Herbal Alternative SedaCrohn

Artemisia absinthium, commonly known as wormwood is the only herb that has shown anti-inflammatory properties by suppressing cytokines such as TNF-a involved in the inflammatory process not only in laboratory experiments,the so called in vitro studies, but also on Crohn's Disease patients.Wormwood,is described in the pharmacopoeia books of all European countries and is an approved herbal medicine to treat reduced appetite in European countries (European Pharmacopoeia on Wormwood - Escop Monographs.

Recent studies on wormwood have shown that its extracts suppress inflammatory cytokines such as TNF-a and NFkB, both in vitro and in Crohn's disease patients.In a double-blind controlled study on Crohn's disease patients,a thujone free wormwood preparation SedaCrohnTM not only showed steroid sparing effect, but also improved depressive symptoms commonly associated with this disease. These findings provide an argument to supplement this herb in Crohn's Disease patients.

The leaves and flowering tops of the plant are gathered when the plant is in full bloom, and dried naturally or with artificial heat.Its active substances include silica,two bitter elements (absinthin and anabsinthine),thujone,tannic and resinous substances,malic acid,and succinic acid.Its use has been claimed to remedy indigestion and gastric pain,it acts as an antiseptic, and as a febrifuge.The etheric oils of wormwood contain thujone and thujyl alcohol and other terpene-derivatives that are neurotoxic at high doses but at proper dosage pose no danger.The WHO codex restricts the use of thujones to the maximum levels of 5 ppm (500 mg/kg) in products for human consumption.Wormwood encapsulated powder being marketed under the name of SedaCrohnTM are thujone free preparations of wormwood sold by Noorherbals.com.

SedaCrohn as TNF-a and Virus Targeting Therapy

SedaCrohn was tested in a controlled trial on patients with Crohn's Disease who were receiving stable doses of corticosteroids. The aim was to determine whether wormwood could reduce the patients' dependence on corticosteroids. The secondary objective of this study was designed to assess whether wormwood would improve symptoms of depression as well as quality-of-life. One group of 20 patients were administered the herbal blend containing wormwood and another group of 20 patiens were given a placebo, as 3 capsules twice a day for 10 weeks. Patients were assessed for steroid-sparing effects, remission-inducing properties, and quality-of-life improving effects.

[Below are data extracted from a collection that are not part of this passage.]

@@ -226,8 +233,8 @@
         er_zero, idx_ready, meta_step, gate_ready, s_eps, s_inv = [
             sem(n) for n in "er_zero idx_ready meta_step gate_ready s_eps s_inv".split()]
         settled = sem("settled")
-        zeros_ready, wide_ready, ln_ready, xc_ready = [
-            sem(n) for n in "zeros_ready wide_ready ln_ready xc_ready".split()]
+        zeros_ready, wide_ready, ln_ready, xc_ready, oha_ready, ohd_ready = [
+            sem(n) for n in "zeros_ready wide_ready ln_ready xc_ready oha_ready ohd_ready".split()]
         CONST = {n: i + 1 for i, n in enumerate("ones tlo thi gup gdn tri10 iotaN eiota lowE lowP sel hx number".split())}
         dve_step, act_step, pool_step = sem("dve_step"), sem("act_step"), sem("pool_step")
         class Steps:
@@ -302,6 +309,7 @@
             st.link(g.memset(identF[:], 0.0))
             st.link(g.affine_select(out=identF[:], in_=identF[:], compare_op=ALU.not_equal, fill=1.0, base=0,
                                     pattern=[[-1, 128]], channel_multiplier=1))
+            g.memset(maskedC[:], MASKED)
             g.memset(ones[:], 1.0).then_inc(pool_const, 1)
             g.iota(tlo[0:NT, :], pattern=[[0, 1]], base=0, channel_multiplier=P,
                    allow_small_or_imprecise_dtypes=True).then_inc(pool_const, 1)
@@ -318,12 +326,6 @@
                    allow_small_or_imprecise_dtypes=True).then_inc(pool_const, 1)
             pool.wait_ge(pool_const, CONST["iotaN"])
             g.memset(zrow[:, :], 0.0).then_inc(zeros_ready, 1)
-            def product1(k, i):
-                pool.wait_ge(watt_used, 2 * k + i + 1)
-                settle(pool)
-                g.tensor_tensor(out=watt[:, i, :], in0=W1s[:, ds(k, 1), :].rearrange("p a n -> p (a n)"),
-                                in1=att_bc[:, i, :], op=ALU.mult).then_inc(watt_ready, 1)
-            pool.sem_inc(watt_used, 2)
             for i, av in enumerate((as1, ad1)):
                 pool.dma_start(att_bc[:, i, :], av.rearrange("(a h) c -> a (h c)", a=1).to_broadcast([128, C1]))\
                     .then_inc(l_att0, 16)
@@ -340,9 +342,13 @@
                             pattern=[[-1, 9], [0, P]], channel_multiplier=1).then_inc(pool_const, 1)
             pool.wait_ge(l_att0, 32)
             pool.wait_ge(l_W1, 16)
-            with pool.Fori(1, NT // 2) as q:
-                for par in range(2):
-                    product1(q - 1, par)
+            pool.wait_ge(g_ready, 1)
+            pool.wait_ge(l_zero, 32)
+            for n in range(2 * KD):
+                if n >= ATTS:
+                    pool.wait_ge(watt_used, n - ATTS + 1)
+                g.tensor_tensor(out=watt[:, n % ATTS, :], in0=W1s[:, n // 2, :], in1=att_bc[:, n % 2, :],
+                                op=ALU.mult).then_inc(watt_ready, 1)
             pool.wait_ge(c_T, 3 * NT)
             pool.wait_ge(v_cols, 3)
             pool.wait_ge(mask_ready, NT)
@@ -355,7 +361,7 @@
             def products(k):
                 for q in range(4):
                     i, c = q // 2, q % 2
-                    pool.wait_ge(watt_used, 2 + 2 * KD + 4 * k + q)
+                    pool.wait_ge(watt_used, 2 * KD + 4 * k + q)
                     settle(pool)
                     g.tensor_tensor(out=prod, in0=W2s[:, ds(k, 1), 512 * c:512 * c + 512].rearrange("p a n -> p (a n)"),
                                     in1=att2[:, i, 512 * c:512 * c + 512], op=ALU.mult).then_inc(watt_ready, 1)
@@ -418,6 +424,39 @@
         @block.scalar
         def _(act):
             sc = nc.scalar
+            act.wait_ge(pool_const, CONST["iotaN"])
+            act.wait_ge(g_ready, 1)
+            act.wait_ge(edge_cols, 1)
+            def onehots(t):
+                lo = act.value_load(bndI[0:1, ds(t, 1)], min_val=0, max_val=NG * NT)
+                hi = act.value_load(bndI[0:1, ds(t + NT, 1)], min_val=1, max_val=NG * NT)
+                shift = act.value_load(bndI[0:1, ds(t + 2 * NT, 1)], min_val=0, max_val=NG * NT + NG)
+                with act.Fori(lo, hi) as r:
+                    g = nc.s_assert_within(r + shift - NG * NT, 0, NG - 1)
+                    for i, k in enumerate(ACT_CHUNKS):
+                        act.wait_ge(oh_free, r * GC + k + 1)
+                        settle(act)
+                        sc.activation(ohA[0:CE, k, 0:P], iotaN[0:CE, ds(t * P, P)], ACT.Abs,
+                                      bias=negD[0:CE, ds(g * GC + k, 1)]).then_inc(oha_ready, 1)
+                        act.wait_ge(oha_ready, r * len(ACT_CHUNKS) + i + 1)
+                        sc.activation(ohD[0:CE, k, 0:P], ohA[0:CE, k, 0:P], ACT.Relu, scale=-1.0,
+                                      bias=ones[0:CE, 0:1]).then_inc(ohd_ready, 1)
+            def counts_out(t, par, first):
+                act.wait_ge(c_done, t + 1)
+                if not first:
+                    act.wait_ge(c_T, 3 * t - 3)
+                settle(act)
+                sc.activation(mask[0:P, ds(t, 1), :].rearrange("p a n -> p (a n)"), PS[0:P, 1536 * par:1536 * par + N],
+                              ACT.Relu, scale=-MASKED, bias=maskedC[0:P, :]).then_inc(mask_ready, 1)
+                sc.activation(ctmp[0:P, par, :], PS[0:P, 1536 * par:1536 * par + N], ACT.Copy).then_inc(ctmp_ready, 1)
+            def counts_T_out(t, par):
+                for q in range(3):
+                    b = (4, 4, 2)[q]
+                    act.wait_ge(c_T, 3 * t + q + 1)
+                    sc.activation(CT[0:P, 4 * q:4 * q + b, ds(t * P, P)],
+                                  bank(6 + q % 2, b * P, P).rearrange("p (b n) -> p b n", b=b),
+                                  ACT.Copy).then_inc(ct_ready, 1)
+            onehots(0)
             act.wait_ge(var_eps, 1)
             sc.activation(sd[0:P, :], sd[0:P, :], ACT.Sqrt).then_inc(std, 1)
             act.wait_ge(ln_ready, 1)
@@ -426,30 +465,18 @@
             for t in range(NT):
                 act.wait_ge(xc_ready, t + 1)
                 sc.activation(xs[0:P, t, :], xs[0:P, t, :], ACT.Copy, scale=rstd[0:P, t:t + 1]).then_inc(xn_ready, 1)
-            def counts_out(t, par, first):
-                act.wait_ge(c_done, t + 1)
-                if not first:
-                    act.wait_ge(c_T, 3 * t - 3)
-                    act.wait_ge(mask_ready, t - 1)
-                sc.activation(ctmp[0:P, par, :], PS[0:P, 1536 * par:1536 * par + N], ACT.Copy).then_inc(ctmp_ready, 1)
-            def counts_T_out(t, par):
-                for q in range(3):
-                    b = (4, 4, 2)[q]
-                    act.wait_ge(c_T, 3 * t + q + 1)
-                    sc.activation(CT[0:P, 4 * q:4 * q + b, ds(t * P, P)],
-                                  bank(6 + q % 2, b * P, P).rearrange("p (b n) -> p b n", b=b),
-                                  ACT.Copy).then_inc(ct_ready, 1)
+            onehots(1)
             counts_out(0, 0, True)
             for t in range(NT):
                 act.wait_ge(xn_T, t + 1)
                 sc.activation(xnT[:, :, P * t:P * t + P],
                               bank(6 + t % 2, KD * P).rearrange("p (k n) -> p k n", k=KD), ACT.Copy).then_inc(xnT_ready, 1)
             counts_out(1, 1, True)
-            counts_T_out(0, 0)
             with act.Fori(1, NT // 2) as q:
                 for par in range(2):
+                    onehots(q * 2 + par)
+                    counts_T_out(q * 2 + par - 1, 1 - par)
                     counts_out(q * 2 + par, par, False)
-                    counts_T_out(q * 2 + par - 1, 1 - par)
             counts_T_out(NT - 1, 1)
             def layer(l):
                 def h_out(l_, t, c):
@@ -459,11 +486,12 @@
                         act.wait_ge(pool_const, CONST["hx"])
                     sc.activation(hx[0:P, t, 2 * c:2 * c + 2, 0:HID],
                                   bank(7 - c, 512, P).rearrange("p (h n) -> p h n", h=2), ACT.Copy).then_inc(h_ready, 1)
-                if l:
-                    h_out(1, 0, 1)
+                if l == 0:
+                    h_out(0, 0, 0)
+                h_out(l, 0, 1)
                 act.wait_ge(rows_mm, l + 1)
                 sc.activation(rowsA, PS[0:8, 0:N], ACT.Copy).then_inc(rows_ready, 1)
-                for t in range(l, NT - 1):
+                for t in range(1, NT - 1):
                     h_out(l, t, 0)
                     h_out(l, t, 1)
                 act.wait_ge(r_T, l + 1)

After 8 weeks of treatment with SedaCrohn, there was almost complete remission of symptoms in 13 (65%) patients, as compared with none in the placebo group. This remission persisted until the end of the observation period, and the addition of steroids was not necessary.

In the placebo group, 16 patients (80%) showed Crohn's Disease exacerbation due to reduction in steroid dose, whereas there were only 2 (10%) such patients in the wormwood group. The exacerbation of CD symptoms necessitated the resumption of steroids in 11 patients in the placebo group and 2 patients in the SedaCrohn group.

Self-assessment of the patients showed almost no change in subjective feelings of illness in the placebo group, whereas, in the SedaCrohn group the evaluation indicated significant improvement. The patients treated with SedaCrohn reported a gradual improvement in mood that was statistically significant at weeks 10 and 12 (P<0.01).

The results of this study suggest that SedaCrohn may have a steroid-sparing effect, in addition to an effect on the mood and quality-of-life in patients with Crohn's. No conclusion can be drawn about the psychological findings because the selection of the patients was not based on depression criteria, but on the criteria of Crohn's Disease severity.

The authors conclude that the preparation has not only steroid-sparing effect in patients with Crohn's disease, but that this effect continues for several weeks after the end of the 10-week treatment period. Also, they suggest that there is a subgroup of patients which is resistant to the treatment, since 5 patients showed little response. Although no definitive conclusion can be drawn from this study, the results are promising and warrant further trials in order to understand the observed efficacy of this herb.